With most of northeast Nigeria grappling with the effects of the Boko Haram conflict, previously stable communities are under pressure to maintain social cohesion.
One such community is Shehuri South, east of Maiduguri. Before the insurgency, this small town, inhabited largely by the Kanuri tribe, was very traditional. Conflicts such as over land, the internally displaced, marriage, and tenancy agreements were resolved, almost exclusively, by Bulamas and Lawans (village and ward chiefs).
However, the insurgency and the displacement, which followed it, destroyed this social arrangement, resulting in a struggle for power between traditional leaders and members of Civilian Joint Task Force (CJTF) – a group of government supported youthful vigilantes that emerged from the spoils of the conflict.
Traditional leaders believe that the CJTF’s militarised way of resolving disputes has spread fear and terror among the population. They also believe that this new way of resolving disputes has left community members with no other choice but to obey.

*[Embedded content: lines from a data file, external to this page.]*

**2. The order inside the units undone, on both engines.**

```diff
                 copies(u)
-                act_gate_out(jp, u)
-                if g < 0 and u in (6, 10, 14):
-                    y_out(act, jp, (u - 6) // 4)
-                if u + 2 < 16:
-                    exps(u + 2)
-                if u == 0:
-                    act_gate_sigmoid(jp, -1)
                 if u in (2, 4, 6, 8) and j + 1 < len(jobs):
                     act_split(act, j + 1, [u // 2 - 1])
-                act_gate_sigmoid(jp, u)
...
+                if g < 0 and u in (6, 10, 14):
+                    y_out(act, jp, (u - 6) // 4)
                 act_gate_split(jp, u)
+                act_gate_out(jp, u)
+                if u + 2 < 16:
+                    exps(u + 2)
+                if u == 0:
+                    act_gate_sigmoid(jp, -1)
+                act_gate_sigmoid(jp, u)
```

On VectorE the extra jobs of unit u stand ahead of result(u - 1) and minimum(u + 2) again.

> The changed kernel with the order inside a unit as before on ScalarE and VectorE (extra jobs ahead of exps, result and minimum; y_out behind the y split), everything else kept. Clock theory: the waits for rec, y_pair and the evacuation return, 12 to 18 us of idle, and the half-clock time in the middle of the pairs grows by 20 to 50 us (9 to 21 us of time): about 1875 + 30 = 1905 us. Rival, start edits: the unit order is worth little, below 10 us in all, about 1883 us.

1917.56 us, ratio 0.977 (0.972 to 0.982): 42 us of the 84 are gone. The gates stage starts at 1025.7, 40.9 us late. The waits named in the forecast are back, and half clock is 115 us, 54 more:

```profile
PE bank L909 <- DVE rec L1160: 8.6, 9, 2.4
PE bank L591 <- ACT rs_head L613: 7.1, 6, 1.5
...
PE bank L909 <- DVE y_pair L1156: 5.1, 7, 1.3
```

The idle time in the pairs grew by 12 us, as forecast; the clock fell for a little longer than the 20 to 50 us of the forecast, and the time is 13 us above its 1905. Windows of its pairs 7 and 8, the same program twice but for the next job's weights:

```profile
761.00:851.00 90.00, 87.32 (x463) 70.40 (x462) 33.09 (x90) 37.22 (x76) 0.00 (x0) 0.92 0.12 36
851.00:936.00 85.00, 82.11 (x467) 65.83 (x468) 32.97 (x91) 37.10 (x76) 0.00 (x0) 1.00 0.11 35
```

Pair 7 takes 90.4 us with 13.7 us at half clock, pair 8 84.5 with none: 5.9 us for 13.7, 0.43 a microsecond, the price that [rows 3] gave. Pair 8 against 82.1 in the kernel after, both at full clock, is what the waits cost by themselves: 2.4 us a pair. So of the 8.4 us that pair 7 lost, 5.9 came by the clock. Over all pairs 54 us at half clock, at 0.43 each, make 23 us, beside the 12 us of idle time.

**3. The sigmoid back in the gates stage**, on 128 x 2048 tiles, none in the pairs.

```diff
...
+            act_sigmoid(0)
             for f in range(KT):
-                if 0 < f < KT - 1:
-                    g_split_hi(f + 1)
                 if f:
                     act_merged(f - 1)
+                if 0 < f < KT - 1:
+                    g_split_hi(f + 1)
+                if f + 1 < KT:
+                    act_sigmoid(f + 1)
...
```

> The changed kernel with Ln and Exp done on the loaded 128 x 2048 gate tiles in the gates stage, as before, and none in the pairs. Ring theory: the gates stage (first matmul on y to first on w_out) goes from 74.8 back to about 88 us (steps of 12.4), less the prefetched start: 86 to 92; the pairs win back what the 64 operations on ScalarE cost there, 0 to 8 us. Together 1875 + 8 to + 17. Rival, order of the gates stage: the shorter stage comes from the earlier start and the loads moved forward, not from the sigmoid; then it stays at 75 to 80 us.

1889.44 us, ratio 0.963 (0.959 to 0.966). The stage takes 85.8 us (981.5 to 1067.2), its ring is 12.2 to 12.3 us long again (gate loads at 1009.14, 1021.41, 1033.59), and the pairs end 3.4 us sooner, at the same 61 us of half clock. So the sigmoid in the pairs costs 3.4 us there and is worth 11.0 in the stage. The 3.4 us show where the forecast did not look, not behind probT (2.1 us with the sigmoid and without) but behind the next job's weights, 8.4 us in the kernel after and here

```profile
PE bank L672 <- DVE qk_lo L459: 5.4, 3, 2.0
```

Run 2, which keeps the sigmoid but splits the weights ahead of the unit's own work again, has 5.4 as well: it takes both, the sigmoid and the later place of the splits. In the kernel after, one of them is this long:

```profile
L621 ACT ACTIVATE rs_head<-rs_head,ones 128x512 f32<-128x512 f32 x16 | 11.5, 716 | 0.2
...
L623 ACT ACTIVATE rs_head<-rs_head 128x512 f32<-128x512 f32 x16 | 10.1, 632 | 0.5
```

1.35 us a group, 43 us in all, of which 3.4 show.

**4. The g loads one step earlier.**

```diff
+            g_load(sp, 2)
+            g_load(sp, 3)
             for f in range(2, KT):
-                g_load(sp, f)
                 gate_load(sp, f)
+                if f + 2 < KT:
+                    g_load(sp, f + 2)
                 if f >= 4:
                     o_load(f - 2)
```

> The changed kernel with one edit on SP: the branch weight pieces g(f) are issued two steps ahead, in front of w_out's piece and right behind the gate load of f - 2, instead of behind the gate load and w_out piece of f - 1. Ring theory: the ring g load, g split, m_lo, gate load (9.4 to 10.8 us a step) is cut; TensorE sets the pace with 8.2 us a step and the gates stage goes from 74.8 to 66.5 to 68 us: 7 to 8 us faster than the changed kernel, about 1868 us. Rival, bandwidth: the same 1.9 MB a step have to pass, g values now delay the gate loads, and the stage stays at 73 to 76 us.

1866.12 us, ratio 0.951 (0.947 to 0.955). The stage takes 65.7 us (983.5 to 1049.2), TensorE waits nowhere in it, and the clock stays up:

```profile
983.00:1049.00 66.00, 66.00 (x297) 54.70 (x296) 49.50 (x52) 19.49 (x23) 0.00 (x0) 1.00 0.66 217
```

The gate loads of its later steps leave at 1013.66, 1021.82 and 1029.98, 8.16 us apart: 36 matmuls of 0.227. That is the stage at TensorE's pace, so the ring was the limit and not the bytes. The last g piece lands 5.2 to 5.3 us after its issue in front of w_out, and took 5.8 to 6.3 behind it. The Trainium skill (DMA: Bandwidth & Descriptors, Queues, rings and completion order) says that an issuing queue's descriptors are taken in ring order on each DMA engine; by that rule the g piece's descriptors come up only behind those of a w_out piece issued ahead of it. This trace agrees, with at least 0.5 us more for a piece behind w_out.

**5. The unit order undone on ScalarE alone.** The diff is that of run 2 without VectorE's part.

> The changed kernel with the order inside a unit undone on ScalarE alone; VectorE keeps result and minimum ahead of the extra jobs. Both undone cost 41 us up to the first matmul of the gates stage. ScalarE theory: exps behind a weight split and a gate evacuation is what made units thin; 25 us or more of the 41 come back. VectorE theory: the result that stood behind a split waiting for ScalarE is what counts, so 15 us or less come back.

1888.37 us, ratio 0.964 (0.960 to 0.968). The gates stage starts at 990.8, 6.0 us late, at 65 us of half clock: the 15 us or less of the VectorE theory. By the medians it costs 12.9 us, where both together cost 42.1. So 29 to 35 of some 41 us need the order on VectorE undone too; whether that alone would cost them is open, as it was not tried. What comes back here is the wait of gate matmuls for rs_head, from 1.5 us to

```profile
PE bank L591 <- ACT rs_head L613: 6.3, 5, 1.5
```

On the other hand, CJTF members say that the reason community members have lost trust in the traditional dispute resolution mechanism can be attributed to the corrupt nature in which the Bulamas and Lawans used to conduct themselves whilst adjudicating conflicts.
"Today, community members are more comfortable coming to us with their issues. They get justice and their cases are resolved without them having to offer any incentive as was the case with traditional leaders," said a CJTF leader.
Across northeast Nigeria and in Shehuri South, tensions between traditional leaders and the CJTF have been flaring. Traditional leaders feel very strongly that their position and influence over communities has been usurped, something which has subsquently led to mistrust.
Alert has supported peacebuilding initiatives, especially around conflict resolution, and provided the two conflicting parties with space for dialogue. The project has established a peace platform where community issues are identified and collaboratively addressed. Participants at these meetings have also been able to hold peace platform meetings in their respective communities, independently of the project. Participants have also shown a willingness to involve other members of the community including women and youth.
According to Ba Adam, a CJTF member:
Bringing the CJTF and traditional leaders together to promote peace has been an eye-opener for me. I have come to understand that if we want to maintain sustainable peace and resolve conflicts non-violently in our communities, we must create an all-inclusive platform where everyone has a voice, and can be heard.
One of the Bulamas told us:
This platform was created as a result of the engagement with International Alert, which brought us together to work and promote peaceful reconciliation and dialogue. I now have a better understanding of the positive roles of the CJTF in building community peace through this platform. We have collaborated, and we have an improved understanding that our community’s peace is paramount beyond any grief or mistrust. We realise that we must work together to build peace.